**WORK REQUEST:** Your answer is one number: the count of lines below that hold the word "Trainium".

(Dataset records)
=-=-=-=-=
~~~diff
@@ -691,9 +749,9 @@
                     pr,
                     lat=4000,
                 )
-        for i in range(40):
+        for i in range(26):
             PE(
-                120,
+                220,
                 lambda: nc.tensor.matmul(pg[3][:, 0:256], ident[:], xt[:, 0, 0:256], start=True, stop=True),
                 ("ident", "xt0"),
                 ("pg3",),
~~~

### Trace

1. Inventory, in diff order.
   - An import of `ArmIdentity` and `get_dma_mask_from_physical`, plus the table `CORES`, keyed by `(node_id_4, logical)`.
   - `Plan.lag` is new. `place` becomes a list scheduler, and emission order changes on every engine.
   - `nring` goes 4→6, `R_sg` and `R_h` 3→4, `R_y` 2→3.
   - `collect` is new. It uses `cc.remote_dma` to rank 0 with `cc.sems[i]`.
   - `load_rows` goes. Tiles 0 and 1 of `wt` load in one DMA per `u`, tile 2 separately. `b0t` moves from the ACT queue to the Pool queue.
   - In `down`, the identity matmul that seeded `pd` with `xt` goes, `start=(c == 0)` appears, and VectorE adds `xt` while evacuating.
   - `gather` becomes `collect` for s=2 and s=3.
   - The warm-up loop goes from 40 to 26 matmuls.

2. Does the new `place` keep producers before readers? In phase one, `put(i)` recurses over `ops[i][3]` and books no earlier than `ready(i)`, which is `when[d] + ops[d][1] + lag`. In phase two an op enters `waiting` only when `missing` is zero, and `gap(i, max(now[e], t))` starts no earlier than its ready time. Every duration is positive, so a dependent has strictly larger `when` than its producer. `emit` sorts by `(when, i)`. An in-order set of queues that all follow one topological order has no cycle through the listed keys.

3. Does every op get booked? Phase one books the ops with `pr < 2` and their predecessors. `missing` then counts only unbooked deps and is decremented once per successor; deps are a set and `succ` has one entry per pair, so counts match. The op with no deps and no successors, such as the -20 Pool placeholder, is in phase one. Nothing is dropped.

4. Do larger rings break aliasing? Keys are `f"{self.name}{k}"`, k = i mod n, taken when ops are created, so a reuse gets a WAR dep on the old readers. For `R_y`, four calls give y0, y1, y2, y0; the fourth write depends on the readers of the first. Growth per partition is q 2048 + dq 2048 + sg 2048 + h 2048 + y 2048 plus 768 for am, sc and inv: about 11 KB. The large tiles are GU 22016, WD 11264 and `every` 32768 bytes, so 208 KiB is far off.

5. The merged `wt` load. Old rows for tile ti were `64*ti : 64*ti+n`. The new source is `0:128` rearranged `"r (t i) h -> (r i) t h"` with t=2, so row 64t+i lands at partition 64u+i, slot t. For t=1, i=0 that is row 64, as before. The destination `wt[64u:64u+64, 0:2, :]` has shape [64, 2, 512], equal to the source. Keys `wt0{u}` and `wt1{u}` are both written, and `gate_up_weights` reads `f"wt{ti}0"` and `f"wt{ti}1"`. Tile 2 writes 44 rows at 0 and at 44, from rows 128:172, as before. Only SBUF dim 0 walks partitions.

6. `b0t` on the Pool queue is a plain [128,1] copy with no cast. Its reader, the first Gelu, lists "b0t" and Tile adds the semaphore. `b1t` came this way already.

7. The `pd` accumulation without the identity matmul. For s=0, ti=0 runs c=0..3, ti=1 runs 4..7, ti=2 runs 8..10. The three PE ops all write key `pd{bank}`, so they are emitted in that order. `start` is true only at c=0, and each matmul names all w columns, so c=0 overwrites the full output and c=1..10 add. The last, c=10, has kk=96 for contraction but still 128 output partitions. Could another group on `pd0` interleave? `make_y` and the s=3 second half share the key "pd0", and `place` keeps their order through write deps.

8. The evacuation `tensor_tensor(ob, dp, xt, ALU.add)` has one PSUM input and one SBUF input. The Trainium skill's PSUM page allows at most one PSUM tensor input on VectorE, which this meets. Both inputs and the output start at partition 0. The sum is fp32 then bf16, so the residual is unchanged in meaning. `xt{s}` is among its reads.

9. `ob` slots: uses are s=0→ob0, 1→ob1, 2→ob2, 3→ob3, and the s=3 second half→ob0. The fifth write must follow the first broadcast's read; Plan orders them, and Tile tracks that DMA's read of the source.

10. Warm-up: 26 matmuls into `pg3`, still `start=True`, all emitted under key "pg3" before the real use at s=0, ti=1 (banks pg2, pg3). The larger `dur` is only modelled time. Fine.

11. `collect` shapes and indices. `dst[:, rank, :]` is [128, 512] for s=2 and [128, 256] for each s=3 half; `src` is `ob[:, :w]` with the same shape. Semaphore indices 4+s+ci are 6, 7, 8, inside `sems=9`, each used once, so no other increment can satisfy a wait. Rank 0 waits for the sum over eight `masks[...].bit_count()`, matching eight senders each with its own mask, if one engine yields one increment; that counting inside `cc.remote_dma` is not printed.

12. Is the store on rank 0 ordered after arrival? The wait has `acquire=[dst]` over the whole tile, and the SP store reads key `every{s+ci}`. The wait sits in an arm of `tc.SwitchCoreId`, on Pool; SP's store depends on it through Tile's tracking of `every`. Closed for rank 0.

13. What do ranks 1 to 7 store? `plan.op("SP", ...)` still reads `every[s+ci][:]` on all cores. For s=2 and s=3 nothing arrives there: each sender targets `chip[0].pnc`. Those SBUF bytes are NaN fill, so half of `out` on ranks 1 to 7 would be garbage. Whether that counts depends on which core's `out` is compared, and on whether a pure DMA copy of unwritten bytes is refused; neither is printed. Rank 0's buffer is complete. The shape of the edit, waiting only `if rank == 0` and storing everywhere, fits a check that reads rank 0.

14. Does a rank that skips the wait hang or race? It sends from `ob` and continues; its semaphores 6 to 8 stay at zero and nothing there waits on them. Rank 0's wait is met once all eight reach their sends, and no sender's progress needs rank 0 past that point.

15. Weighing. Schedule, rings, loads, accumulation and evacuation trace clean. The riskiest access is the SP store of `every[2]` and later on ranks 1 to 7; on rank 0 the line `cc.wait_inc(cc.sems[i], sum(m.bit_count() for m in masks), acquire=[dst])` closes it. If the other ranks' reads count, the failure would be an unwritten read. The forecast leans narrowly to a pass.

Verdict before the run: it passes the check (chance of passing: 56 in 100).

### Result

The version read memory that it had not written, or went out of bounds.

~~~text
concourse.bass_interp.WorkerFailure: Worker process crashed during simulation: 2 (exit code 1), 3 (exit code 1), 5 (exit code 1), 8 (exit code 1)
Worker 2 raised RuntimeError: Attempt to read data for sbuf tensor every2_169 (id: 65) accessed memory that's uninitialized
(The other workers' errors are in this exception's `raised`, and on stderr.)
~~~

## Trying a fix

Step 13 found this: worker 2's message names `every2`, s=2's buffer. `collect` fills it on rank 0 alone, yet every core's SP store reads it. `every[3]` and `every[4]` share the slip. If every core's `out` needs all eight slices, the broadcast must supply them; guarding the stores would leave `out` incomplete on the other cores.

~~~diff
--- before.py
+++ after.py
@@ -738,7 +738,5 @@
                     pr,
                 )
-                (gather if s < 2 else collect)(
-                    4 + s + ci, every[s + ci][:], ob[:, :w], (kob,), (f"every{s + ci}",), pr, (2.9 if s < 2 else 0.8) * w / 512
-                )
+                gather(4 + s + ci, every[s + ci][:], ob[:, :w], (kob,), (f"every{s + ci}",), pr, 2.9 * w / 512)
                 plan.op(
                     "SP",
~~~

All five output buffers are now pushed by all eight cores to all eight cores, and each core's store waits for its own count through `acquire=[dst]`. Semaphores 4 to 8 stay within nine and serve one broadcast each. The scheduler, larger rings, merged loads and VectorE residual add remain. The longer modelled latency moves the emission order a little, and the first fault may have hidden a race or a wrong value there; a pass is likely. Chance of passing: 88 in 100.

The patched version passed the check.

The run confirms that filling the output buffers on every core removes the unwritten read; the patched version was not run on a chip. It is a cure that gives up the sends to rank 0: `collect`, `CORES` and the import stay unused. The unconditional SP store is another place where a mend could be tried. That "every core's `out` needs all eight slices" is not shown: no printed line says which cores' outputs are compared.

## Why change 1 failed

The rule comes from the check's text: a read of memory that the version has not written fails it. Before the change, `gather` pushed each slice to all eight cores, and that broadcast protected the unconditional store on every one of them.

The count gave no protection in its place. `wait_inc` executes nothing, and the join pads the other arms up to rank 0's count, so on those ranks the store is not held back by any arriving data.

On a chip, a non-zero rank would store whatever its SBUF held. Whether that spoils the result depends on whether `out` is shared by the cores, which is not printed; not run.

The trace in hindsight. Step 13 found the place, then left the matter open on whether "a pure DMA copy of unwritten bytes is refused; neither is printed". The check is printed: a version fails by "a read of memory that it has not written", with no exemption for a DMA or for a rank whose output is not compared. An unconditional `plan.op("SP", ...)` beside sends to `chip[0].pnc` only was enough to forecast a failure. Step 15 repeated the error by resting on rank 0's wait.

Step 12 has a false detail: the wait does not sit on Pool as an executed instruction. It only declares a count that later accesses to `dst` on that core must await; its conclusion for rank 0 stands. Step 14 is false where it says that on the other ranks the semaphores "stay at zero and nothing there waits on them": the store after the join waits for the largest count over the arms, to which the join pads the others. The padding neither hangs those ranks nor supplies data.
=-=-=-=-=
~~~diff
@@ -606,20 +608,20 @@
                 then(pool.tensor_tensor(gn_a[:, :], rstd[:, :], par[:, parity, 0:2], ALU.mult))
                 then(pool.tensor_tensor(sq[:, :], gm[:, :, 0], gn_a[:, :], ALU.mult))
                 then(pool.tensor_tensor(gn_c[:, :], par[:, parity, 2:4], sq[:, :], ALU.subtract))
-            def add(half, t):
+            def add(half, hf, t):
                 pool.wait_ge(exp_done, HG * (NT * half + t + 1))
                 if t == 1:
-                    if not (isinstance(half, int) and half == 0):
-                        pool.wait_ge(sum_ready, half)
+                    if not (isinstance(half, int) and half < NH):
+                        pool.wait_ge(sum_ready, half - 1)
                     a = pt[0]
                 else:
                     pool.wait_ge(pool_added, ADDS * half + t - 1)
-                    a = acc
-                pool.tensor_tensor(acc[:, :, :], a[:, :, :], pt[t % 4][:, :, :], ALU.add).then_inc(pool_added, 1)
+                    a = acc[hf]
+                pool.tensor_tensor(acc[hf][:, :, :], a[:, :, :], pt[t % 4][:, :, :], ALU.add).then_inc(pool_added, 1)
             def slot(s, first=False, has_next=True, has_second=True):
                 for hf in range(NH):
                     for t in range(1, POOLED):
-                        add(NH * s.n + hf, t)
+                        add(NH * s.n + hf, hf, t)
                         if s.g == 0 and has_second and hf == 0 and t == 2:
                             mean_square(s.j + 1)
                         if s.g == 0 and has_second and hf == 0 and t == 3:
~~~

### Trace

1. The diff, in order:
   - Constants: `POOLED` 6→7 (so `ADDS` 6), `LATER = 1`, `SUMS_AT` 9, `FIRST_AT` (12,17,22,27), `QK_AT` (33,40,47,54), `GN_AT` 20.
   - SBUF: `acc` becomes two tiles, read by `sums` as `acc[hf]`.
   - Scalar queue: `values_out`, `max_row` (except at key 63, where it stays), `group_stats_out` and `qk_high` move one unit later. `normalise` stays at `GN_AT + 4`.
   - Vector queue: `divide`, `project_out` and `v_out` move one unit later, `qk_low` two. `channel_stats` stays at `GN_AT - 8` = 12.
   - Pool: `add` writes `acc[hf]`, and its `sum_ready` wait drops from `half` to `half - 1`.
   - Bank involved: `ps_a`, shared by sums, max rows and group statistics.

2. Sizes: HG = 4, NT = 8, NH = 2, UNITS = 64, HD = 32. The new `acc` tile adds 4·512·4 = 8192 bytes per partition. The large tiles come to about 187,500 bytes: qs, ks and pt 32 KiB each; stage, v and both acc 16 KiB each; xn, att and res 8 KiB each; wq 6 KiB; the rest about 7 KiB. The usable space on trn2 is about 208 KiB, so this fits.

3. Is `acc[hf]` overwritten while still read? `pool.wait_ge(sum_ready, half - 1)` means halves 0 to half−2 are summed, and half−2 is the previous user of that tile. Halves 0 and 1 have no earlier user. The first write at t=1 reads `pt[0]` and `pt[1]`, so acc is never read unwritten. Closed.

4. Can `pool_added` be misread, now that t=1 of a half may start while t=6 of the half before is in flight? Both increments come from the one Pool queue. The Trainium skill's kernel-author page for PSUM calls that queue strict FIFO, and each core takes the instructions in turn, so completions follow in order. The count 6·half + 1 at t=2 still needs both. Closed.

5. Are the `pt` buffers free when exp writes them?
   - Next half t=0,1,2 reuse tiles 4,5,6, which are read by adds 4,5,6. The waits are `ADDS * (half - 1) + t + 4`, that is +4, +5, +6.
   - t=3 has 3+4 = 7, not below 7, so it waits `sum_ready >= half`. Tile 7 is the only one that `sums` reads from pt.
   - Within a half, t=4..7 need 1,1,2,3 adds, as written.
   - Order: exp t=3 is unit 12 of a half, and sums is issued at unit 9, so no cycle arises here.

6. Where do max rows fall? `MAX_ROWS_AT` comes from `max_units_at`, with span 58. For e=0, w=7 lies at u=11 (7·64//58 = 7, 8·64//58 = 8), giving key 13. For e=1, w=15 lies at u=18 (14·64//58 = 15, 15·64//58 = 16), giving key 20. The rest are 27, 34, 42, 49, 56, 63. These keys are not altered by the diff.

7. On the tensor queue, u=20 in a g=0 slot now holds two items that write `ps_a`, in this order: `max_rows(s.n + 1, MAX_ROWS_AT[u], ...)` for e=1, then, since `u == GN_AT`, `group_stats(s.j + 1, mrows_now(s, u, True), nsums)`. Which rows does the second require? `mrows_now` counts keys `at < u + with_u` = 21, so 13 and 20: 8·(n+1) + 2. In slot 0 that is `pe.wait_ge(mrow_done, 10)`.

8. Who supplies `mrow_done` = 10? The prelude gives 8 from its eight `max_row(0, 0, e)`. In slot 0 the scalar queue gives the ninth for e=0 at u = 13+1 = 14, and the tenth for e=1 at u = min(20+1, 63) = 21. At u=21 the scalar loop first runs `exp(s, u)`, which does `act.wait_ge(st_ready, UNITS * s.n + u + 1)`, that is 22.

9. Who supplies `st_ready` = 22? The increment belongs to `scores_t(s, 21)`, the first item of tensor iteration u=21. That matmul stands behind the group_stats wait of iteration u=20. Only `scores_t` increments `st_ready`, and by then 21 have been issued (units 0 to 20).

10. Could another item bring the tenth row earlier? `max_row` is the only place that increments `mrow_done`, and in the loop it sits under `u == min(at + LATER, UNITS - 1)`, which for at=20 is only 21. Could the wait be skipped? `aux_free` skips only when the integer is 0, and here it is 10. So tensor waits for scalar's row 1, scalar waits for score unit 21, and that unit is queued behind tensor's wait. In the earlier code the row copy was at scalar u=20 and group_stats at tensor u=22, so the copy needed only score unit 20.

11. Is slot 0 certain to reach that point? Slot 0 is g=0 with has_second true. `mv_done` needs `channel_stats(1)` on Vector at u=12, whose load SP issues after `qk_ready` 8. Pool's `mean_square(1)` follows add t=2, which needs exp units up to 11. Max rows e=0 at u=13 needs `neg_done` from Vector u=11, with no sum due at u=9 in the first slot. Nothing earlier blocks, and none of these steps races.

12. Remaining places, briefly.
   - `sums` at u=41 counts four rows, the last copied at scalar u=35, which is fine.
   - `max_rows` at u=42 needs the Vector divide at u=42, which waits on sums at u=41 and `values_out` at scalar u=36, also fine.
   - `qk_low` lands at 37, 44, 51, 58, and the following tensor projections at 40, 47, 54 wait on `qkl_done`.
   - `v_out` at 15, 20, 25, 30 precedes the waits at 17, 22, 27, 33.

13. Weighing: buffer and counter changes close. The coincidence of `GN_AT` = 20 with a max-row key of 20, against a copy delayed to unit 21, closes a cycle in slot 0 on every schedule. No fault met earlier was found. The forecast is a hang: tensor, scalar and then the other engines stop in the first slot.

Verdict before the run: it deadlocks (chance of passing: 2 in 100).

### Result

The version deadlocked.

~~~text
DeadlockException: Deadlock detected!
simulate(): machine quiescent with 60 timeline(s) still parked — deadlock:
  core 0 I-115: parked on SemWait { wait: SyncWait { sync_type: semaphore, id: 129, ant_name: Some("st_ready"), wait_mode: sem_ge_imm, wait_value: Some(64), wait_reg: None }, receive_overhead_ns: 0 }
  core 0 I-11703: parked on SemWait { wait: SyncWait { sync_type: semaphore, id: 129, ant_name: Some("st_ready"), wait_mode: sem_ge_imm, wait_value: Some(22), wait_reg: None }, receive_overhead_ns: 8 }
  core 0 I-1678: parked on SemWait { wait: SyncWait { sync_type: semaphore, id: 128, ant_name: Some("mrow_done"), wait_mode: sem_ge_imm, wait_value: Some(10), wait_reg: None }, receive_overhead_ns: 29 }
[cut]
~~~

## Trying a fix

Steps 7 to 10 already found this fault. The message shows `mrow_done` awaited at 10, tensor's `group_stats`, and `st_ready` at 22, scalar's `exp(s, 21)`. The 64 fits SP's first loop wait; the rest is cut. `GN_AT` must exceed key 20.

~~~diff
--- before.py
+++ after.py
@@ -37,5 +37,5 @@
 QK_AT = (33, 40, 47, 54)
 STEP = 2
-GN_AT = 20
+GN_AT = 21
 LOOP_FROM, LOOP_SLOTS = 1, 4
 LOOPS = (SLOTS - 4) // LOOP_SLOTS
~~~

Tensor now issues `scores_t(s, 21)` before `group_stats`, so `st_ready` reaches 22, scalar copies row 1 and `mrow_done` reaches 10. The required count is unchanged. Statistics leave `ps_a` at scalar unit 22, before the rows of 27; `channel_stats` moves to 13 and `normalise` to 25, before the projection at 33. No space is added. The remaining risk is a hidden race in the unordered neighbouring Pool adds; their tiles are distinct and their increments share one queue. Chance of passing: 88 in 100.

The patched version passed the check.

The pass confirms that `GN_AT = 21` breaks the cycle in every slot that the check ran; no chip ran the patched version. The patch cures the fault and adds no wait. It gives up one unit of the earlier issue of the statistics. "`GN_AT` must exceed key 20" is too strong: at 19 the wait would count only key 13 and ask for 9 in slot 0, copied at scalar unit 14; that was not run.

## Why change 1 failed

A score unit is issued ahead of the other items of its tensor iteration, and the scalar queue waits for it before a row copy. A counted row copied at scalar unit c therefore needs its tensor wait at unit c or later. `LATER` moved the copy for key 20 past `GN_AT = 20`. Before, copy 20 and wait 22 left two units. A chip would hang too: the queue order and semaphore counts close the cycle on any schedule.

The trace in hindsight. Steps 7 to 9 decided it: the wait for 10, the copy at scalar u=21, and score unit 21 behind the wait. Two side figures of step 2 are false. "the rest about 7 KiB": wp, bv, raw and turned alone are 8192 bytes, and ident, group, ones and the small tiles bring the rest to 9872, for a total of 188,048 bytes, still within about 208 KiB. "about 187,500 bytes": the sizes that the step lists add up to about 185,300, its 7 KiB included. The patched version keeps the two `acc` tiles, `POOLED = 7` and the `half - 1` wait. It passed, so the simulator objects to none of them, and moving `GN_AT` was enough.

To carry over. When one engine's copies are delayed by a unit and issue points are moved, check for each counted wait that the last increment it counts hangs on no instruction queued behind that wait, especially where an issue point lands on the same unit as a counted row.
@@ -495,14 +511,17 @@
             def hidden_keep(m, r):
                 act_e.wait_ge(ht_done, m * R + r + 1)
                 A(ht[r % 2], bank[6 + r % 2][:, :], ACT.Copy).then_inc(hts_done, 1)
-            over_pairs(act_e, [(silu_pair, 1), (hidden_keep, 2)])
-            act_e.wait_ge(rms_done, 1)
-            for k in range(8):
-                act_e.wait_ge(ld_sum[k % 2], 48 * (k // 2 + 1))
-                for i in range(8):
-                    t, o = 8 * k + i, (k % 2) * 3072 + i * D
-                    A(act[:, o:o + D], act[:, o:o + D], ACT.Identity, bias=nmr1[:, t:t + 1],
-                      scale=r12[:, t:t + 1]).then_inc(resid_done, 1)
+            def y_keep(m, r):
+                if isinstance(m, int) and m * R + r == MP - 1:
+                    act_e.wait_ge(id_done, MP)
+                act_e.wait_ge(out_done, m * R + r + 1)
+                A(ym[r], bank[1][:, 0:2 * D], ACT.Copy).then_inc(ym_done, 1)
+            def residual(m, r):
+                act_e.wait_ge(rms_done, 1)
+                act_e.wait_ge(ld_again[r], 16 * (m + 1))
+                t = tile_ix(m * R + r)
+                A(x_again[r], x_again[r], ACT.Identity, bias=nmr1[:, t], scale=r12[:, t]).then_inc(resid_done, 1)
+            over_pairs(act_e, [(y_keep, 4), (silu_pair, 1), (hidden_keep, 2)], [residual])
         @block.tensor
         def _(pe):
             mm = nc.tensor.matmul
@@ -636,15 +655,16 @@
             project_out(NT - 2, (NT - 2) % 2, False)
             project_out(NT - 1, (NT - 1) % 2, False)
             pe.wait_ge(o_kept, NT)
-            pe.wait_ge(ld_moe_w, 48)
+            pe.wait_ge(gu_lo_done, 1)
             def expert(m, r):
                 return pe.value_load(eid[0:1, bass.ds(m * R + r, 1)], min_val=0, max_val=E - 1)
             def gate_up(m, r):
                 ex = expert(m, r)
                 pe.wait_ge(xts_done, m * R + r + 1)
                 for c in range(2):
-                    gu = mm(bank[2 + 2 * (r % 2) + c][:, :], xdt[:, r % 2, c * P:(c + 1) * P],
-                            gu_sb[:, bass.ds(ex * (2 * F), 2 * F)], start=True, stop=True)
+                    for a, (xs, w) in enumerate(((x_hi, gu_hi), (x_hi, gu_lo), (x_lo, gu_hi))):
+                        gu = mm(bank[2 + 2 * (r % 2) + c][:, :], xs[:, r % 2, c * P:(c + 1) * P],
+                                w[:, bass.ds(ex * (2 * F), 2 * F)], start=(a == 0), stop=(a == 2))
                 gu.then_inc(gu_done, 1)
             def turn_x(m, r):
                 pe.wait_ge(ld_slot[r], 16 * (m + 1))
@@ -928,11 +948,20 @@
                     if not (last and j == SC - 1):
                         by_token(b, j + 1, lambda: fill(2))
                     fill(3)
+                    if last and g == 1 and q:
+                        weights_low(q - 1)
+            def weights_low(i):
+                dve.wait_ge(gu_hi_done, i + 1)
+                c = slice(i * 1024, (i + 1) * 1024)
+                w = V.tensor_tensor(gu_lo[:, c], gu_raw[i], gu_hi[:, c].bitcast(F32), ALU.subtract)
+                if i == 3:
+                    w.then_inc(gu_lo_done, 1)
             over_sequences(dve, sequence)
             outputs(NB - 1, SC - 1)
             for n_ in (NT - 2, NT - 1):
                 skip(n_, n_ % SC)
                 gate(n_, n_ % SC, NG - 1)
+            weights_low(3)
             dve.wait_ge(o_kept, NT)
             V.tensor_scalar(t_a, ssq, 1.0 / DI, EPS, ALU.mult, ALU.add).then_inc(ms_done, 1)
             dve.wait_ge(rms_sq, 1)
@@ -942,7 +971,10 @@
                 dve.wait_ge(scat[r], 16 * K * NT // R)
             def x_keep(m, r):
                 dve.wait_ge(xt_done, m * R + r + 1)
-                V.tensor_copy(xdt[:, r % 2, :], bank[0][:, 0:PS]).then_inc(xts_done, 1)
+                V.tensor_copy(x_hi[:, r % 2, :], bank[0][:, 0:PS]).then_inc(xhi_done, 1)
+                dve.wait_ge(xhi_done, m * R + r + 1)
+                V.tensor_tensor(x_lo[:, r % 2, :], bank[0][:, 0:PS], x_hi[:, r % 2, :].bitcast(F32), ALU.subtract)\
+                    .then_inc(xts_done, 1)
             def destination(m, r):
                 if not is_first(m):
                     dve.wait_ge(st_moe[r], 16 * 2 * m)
=-=-=-=-=
**ANSWER TO THE EXERCISE:** 2